Non è vero che dobbiamo essere cristiani credibili.
Non è vero anche se continuano a chiedercelo o a pretendere di insegnarcelo.
Ci dicono che il nostro mestiere domanda attendibilità, che il testimone deve dimostrarsi solido e il venditore convincente.
Ma non abbiamo niente da vendere, nulla da dimostrare, nessuno da convincere.
Non l’hanno capito quelli che si ostinano a chiederci di essere credibili.
Oltretutto ci ripetono che dobbiamo legittimare ciò che siamo, altrimenti non valiamo nulla.
Ce lo chiedono parlando di una credibilità che sa di culto della personalità e piega il valore di un ideale alle misure troppo misere – sempre e di chiunque, perfino santo – di chi intende incarnarlo.

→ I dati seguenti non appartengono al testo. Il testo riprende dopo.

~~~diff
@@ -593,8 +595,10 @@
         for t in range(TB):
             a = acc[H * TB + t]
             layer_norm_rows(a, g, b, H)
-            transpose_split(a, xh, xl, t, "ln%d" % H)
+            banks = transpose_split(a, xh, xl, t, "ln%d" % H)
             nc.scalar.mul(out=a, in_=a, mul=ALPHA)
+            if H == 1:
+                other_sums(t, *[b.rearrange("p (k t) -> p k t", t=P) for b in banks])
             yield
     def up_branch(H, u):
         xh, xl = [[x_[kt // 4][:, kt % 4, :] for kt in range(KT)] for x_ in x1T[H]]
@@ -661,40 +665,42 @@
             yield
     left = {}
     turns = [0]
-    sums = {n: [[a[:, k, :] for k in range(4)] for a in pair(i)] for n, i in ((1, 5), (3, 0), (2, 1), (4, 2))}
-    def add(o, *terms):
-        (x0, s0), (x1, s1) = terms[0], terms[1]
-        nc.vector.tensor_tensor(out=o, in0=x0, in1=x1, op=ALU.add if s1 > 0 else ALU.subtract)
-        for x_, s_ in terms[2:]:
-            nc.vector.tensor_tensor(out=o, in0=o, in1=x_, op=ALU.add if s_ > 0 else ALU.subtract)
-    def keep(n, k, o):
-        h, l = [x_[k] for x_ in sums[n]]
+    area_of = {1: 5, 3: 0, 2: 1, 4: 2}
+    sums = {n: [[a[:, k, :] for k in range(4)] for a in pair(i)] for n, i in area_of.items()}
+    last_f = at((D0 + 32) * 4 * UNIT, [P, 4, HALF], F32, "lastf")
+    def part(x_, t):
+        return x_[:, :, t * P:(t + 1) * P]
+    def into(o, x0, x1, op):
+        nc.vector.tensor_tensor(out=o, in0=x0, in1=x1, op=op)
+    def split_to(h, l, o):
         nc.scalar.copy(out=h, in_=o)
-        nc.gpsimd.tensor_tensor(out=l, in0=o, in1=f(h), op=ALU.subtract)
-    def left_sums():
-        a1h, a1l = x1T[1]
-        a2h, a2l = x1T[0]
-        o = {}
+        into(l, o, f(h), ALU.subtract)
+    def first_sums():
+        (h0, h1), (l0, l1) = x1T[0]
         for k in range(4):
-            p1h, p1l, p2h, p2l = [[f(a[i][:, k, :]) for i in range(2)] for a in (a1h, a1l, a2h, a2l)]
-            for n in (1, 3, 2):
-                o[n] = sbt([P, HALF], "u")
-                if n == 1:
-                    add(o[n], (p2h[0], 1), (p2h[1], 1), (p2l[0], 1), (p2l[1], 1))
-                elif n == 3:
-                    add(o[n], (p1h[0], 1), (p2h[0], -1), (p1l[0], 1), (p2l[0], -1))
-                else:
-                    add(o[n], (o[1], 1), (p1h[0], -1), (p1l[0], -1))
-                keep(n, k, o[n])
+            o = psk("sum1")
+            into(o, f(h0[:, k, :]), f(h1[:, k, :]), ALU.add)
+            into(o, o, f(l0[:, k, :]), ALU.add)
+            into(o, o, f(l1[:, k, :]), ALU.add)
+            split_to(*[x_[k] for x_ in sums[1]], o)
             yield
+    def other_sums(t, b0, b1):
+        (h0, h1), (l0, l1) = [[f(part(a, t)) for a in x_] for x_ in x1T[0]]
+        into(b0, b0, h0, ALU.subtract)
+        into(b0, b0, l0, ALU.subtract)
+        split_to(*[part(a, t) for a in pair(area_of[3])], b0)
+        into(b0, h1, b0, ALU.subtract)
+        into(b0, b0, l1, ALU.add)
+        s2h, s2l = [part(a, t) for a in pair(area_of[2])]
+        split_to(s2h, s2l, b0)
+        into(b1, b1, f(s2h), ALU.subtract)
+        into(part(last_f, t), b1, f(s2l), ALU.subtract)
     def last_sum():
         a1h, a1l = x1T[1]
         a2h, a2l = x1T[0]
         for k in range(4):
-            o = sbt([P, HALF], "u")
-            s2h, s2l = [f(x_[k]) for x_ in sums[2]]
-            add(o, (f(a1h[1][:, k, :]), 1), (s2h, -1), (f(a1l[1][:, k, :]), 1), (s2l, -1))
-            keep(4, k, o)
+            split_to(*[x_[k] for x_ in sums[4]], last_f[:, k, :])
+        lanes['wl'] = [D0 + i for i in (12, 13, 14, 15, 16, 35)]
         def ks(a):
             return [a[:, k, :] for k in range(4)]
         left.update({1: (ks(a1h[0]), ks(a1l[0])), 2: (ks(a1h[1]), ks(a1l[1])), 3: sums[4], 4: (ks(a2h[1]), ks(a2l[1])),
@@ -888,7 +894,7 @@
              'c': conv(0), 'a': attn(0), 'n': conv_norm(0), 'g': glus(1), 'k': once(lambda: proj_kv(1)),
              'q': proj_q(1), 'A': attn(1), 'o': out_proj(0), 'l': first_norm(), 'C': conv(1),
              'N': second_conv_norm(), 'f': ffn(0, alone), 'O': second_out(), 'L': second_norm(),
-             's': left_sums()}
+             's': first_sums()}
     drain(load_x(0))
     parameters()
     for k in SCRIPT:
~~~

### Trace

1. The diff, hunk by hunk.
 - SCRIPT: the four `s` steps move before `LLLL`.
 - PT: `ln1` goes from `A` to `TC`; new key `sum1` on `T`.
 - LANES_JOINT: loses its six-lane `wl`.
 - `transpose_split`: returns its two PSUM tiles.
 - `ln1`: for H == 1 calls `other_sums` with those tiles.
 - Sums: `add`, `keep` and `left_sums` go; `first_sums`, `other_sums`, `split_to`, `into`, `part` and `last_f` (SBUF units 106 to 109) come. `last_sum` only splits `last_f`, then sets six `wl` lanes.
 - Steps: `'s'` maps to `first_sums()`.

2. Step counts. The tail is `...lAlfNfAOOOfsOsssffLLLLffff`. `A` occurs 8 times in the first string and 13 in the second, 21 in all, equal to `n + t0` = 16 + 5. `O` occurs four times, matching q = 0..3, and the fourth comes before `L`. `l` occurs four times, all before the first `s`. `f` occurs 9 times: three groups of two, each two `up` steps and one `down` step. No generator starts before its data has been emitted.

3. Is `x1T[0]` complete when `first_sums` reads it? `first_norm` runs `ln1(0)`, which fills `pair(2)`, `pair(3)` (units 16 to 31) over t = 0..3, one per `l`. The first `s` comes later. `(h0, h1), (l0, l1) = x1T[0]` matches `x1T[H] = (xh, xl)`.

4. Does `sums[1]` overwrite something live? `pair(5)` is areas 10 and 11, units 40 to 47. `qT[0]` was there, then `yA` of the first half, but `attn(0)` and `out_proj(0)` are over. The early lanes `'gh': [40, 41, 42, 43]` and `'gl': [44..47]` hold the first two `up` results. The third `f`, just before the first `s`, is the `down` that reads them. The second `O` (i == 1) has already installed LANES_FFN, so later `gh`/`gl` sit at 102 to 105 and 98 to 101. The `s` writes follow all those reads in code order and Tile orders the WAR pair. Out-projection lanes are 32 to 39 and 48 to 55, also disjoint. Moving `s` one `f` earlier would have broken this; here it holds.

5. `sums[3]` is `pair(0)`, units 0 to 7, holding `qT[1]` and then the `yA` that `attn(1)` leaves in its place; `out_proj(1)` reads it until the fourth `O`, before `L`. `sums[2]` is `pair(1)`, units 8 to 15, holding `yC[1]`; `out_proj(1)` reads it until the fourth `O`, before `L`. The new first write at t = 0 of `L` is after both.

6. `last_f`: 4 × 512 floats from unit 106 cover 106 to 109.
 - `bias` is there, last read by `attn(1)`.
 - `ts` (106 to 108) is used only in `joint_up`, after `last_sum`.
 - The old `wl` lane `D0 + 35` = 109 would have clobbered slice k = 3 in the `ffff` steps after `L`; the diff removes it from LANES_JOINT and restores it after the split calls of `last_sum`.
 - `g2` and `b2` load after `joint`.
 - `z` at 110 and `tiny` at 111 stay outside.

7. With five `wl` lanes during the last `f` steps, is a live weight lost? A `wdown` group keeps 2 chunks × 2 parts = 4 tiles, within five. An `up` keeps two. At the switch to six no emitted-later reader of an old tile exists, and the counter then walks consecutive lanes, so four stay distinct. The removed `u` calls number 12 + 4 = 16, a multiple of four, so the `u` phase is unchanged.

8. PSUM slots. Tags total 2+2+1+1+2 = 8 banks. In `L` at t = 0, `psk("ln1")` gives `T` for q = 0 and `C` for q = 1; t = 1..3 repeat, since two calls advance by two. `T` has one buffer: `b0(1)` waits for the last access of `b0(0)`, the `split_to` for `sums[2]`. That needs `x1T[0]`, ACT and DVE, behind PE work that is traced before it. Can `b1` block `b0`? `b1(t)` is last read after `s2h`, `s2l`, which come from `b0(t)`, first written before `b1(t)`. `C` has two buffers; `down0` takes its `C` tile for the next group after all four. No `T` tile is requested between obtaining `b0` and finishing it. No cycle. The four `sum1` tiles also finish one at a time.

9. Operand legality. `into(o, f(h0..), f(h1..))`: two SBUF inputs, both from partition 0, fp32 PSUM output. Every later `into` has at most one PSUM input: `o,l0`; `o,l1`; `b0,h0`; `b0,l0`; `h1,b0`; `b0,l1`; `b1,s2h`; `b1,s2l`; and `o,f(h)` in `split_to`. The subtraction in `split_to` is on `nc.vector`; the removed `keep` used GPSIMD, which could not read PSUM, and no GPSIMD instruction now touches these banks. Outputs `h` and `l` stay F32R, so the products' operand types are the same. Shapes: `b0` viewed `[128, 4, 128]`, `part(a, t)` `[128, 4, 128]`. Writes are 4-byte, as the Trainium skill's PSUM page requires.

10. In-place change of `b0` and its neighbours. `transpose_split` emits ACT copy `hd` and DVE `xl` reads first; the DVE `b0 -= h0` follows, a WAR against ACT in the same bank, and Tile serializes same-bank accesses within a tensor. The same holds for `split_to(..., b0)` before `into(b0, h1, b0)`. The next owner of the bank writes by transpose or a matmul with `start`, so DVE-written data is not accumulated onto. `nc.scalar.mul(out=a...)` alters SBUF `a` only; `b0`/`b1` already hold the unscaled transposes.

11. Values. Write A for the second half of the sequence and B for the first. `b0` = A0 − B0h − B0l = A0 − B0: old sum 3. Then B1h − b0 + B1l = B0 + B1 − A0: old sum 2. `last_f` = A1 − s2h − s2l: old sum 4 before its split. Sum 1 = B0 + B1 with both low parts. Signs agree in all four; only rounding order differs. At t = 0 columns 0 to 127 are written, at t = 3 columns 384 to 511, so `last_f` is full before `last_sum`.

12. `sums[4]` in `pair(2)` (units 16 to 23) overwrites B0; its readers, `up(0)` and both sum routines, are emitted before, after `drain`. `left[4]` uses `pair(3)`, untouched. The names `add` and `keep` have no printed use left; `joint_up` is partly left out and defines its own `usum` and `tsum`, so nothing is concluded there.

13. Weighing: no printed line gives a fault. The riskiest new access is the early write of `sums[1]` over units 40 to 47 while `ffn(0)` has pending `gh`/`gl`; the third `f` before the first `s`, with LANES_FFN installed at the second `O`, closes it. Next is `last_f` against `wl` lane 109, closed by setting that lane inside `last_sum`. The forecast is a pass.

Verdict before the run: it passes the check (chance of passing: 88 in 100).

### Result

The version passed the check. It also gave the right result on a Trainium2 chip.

Ma, in verità, siamo contenti di non valere nulla ai loro occhi.
Siamo felici se ci dicono che non siamo attendibili.
Siamo fieri di non piegarci al mito della credibilità costruito sul verbo dell’impeccabilità autosufficiente.
Siamo contenti perché del perfezionismo nel Vangelo non c’è traccia, e ci preoccupiamo solo di essere, prima che credibili in qualche modo, credenti, ma nel Vangelo e non in altro.
E, per la verità, in esso non vi è una sola parola che pretenda l’impeccabilità del discepolo.
Non pochi cadono nel tranello della credibilità e vivono una vita da cristiani prestazionali, occupati e preoccupati a dover dimostrare qualcosa.
Si dovrebbe invece vivere nell’agio dell'essere credenti costantemente affamati di Vangelo.
Lì si trova una Parola altra rispetto al poco che si è e ad Essa ci si affida proprio perché si trova appena oltre le nostre scarse possibilità.
Quello scarto fa gridare il bisogno di essere raggiunti e la consapevolezza della propria incapacità a ottenere da soli una vera salvezza.
Il Vangelo risponde con l’offerta di un Bene gratuito le cui misure superano infinitamente i mezzi di ciascuno.
Per questo si crede.
Perché si trovano parole che comprendono, accolgono e salvano la propria povertà, di qualunque natura sia. Così la propria pratica evangelica limitata e misera non spaventa più. E non ci sente per nulla costretti ad inseguire il mito di quella credibilità orgogliosa e sedicente.
I cristiani non sono credibili a quel modo. E non devono esserlo.
Si ricordano sempre e anzitutto della beatitudine dei poveri e desiderano solo essere coerenti a questo Vangelo, quello vero, rifiutando le sue caricature che odorano di moralismo, di titanismo e del farisaismo di ritorno.
E quando, dopo aver miseramente fallito, torneranno ammettendo la caduta e professando la fede nella Misericordia, sarà quella la volta della vera coerenza ad esso.
Si è coerenti al Vangelo semplicemente annunciandolo vero sempre, ancor di più qualora ce ne si allontani.
In questo umile ed eterno movimento di ritorno al Vangelo si gioca la vera identità dei discepoli.
Si è coerenti coerenti al Vangelo avendone sempre fame e sete: sapendo che questa è la vera pratica che è richiesta e che sa realmente dare alla vita una forma evangelica.
Un credente non ha nulla da vendere o da dimostrare ma è solo un mendicante, tra i tanti mendicanti, che indica agli altri un luogo dove insieme potranno mangiare.
Questa è l’unica credibilità che i cristiano possono e devono cercare.